La répartition géographique des rémunérations contredit l’intuition. Sur les offres d’emploi actives en avril 2026, 721 postes référencés sur la seule plateforme HelloWork, les salaires médians bruts mensuels les plus élevés apparaissent en Corse (9 375 euros), en Bourgogne-Franche-Comté (8 791 euros) et en Auvergne-Rhône-Alpes (8 541 euros). L’Île-de-France affiche 7 583 euros, l’un des niveaux les plus bas.

L’écart tient à la densité. Paris et sa région concentrent une offre importante de spécialistes, ce qui réduit les primes de rareté sur les postes hospitaliers. La logique libérale joue en sens inverse : un gynécologue-obstétricien en secteur 2 installé dans un cabinet parisien peut pratiquer des honoraires nettement supérieurs aux moyennes nationales, sans que cela n’apparaisse dans les statistiques des offres d’emploi salariées. Dans les zones désertées, les établissements publics disposent d’un autre levier : le recrutement en motif 2, qui permet de porter la rémunération d’un praticien contractuel jusqu’à 9 927 euros brut mensuel, un plafond prévu pour les zones ou spécialités en sous-dotation avérée.

2026 : des revalorisations partielles, un chantier inachevé

La convention médicale signée en juin 2024 par cinq syndicats, dont le Syngof au sein de l’union Le Bloc, prévoit des revalorisations progressives jusqu’en 2029. Au 1er janvier 2026, les modificateurs K et T, qui s’appliquent notamment aux actes de chirurgie et d’accouchement, ont été rehaussés de cinq points, le modificateur K passant de 25% à 30%. Le facteur de conversion monétaire des actes CCAM a également été revalorisé.

Ces ajustements ne comblent pas tous les écarts. Lors de son assemblée générale du 6 juin 2025, le Syngof a indiqué que plusieurs propositions de négociation n’avaient pas été retenues, notamment l’association d’une échographie à des consultations spécifiques et la création d’une consultation d’expertise spécialisée lorsqu’une patiente est adressée par une sage-femme. La hausse du tarif de l’acte de référence médical G, passé de 25 à 26,50 euros fin 2023, a principalement bénéficié aux généralistes, dont le RNAI a progressé de 8,70% en 2024, contre 3,08% seulement pour les spécialistes.

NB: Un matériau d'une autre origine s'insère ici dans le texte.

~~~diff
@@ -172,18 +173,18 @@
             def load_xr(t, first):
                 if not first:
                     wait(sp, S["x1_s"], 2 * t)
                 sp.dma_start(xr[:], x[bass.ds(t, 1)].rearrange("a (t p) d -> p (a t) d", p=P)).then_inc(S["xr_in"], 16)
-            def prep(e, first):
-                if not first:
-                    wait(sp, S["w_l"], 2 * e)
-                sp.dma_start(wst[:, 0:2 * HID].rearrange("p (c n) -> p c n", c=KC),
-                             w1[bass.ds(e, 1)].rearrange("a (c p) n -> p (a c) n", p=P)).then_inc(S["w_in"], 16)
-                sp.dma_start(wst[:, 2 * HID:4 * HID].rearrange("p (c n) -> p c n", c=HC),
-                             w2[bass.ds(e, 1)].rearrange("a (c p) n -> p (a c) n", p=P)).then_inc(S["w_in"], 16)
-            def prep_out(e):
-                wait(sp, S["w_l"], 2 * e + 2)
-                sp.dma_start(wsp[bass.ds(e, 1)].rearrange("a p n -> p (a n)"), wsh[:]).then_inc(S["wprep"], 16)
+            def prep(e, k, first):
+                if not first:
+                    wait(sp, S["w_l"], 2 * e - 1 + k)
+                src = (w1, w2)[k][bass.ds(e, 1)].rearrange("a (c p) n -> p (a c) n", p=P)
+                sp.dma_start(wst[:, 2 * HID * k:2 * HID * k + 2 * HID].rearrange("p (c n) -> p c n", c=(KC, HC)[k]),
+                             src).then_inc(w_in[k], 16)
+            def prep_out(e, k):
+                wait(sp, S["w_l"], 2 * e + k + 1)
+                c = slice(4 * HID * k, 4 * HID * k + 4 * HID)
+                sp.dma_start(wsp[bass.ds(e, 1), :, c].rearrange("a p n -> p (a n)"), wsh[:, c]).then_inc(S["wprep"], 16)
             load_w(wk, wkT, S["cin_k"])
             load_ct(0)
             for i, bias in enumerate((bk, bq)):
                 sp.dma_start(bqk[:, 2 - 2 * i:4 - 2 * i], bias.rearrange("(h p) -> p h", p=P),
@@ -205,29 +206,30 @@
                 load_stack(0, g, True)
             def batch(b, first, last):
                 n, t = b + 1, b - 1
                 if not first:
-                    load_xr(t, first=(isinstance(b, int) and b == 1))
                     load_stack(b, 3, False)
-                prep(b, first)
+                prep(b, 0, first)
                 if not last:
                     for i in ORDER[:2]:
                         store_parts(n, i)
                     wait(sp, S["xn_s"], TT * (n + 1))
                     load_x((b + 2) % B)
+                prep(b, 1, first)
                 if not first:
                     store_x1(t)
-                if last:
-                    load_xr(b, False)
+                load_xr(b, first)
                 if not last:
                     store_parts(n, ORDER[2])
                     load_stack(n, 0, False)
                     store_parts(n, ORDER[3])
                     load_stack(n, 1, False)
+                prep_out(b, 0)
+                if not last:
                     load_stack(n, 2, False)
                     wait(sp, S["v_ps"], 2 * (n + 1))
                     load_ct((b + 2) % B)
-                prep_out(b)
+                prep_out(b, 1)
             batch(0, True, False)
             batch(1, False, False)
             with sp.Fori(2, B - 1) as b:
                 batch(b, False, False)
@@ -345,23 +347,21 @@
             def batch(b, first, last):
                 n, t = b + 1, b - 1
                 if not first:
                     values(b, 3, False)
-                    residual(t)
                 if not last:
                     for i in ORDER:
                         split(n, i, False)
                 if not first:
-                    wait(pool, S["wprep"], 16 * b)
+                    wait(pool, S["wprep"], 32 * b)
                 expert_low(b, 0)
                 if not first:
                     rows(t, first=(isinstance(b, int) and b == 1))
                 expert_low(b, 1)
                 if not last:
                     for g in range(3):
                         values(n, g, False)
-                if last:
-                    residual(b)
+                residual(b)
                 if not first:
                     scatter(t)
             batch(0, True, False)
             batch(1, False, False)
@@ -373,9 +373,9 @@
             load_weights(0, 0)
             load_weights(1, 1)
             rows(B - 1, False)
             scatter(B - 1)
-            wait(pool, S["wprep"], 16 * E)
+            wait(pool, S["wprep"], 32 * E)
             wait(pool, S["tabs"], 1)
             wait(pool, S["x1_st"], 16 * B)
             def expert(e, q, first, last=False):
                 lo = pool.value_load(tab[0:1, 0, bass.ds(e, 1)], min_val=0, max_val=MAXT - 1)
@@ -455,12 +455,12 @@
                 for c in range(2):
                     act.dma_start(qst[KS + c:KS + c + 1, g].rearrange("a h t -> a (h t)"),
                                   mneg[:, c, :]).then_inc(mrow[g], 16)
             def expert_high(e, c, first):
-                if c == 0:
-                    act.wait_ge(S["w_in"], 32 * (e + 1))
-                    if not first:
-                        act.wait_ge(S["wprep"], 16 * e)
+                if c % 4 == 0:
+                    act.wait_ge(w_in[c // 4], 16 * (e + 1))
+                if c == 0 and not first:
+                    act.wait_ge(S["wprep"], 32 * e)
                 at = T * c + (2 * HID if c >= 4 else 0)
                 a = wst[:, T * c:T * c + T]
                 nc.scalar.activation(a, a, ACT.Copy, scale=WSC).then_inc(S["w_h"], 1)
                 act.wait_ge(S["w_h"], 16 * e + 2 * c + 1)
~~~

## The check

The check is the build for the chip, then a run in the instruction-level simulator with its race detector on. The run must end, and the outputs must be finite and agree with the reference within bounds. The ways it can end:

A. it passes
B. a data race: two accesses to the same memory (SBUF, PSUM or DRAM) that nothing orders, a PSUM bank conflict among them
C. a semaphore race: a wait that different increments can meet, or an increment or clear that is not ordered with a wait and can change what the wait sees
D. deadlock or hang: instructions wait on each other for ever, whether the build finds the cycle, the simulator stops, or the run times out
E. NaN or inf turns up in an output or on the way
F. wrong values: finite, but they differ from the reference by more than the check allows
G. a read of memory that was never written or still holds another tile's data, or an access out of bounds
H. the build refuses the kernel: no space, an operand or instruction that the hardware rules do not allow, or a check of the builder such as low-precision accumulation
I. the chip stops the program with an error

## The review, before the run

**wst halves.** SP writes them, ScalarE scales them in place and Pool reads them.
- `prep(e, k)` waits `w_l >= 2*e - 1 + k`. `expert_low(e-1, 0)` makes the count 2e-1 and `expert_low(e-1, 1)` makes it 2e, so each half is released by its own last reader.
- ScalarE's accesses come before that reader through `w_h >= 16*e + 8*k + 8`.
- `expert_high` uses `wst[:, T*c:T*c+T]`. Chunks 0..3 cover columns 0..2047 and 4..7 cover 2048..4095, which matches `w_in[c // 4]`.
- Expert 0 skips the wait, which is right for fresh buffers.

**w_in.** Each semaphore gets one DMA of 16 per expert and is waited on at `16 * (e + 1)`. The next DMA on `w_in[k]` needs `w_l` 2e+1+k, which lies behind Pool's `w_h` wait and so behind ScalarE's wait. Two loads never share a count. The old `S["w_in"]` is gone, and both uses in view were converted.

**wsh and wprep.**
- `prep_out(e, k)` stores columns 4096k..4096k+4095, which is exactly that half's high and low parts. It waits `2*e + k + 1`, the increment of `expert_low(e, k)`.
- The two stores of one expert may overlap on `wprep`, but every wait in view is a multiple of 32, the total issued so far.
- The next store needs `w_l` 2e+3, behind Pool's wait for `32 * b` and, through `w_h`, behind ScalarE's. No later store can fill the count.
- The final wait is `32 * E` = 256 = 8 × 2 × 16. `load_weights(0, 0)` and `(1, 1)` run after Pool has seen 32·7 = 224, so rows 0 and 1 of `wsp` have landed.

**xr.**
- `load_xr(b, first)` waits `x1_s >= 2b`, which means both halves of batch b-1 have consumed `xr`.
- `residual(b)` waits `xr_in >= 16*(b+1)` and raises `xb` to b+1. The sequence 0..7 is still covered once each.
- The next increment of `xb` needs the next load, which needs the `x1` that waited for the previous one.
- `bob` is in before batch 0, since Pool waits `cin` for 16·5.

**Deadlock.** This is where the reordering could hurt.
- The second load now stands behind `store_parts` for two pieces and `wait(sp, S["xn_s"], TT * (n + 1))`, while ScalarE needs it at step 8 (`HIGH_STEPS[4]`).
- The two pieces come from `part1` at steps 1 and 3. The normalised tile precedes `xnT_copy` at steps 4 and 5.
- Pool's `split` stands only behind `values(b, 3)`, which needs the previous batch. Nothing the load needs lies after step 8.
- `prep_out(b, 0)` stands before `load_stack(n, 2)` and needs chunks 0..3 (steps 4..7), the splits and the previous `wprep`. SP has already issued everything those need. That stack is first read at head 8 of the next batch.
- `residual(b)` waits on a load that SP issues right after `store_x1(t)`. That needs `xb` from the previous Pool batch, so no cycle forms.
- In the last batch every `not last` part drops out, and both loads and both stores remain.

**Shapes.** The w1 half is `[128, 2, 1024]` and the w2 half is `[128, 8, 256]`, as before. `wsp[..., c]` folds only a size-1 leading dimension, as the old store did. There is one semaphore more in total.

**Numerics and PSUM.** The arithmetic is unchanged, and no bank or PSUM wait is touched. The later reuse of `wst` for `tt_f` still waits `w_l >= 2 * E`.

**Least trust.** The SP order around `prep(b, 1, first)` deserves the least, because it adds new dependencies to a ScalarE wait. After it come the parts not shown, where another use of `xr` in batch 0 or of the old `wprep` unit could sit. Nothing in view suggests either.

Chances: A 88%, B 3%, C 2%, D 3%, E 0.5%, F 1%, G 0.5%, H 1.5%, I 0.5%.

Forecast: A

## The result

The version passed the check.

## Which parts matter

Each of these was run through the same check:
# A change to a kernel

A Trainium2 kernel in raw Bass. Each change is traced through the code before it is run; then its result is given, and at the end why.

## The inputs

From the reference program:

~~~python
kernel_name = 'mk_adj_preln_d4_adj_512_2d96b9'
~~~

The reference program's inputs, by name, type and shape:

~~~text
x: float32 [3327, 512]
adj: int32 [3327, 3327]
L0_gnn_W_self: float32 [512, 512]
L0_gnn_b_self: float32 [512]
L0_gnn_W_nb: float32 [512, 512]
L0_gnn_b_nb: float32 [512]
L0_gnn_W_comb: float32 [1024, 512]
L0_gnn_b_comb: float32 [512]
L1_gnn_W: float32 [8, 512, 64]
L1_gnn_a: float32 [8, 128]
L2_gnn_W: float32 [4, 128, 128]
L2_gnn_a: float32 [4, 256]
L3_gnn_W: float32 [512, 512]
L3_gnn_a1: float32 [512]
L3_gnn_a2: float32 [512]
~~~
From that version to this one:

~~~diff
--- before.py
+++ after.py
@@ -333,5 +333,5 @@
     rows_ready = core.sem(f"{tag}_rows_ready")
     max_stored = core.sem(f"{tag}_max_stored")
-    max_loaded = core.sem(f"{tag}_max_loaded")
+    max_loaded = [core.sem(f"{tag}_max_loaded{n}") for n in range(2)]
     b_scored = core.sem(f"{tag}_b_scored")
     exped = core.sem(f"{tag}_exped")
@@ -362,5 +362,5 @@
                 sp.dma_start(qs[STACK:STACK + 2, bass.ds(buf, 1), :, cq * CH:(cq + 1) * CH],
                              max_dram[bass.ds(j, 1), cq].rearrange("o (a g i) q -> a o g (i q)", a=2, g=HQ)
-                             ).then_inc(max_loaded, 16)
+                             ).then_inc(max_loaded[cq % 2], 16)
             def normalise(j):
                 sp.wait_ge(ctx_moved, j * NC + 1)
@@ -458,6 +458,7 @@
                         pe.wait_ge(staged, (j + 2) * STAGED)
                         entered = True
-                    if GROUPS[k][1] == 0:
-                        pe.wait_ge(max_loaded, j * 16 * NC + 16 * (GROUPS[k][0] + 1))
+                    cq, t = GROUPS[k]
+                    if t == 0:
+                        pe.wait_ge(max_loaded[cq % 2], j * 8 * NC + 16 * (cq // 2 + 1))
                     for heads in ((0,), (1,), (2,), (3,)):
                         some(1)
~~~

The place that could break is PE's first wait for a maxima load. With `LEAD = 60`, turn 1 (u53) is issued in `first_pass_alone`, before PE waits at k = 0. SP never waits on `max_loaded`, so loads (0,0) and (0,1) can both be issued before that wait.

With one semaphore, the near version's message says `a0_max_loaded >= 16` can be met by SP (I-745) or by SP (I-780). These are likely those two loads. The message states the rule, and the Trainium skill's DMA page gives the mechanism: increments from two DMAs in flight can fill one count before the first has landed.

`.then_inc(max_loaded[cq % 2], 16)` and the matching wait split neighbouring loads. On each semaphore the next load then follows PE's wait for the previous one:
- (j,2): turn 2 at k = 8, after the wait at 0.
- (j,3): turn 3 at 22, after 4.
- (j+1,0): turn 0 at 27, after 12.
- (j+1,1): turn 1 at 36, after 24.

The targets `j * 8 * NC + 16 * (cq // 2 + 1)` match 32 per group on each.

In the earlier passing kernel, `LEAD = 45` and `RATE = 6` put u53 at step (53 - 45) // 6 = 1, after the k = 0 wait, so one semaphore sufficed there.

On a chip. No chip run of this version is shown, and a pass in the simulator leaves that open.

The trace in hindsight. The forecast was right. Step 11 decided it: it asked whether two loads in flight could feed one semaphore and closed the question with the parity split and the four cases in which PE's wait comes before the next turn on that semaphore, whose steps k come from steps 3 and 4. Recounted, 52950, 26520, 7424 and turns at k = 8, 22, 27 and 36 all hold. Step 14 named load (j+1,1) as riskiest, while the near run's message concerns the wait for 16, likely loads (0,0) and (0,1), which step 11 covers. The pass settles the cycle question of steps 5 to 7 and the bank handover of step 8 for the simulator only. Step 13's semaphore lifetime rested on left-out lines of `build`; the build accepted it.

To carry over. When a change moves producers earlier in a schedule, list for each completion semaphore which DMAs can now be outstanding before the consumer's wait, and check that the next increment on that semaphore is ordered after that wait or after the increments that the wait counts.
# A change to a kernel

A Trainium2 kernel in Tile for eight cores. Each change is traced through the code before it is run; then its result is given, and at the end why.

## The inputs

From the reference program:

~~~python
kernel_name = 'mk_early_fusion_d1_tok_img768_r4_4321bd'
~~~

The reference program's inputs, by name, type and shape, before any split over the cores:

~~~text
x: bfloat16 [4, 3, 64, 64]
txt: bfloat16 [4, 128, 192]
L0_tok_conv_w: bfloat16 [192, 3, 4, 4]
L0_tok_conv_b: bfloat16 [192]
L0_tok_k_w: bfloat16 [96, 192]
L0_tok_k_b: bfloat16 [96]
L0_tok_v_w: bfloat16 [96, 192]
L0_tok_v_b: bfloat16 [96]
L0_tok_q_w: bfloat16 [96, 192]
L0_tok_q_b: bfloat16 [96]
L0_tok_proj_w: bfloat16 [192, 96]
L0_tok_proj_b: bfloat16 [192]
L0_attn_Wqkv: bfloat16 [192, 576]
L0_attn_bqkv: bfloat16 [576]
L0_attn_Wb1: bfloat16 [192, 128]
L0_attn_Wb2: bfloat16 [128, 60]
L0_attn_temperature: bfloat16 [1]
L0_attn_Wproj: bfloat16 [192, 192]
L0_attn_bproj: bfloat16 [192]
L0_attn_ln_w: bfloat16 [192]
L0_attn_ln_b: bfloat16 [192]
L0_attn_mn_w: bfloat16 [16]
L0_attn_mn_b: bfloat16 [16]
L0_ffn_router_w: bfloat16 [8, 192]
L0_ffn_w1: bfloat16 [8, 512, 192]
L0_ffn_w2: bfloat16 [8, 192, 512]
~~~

L’inégalité qui n’apparaît dans aucune grille

La féminisation rapide de la gynécologie-obstétrique crée une tension supplémentaire. La CARMF a indiqué en 2022 que les femmes médecins libéraux percevaient des revenus inférieurs de 36% à ceux de leurs confrères masculins, un écart qui s’accentue avec l’âge, atteignant 37% autour de la quarantaine. Parmi les facteurs documentés : le travail à temps partiel plus fréquent, l’impact des maternités sur l’activité et une moindre présence dans les secteurs à honoraires libres.

Une étude publiée fin 2025 dans EM Consulte, conduite sur des praticiens formés à Tours entre 2000 et 2021, documente un autre glissement. La proportion de gynécologues-obstétriciens pratiquant encore les accouchements passe de 87,7% en début de carrière à 65,1% après plusieurs années. La raison principale, citée par 53,6% des praticiens interrogés : « la recherche d’un meilleur équilibre entre vie professionnelle et vie personnelle ». Ce basculement progressif vers la gynécologie médicale pure se traduit par une baisse de revenus sensible, les actes techniques obstétricaux représentant une part significative des honoraires d’un GO actif, sans que les moyennes publiées par la CARMF ni la grille indiciaire ne le captent.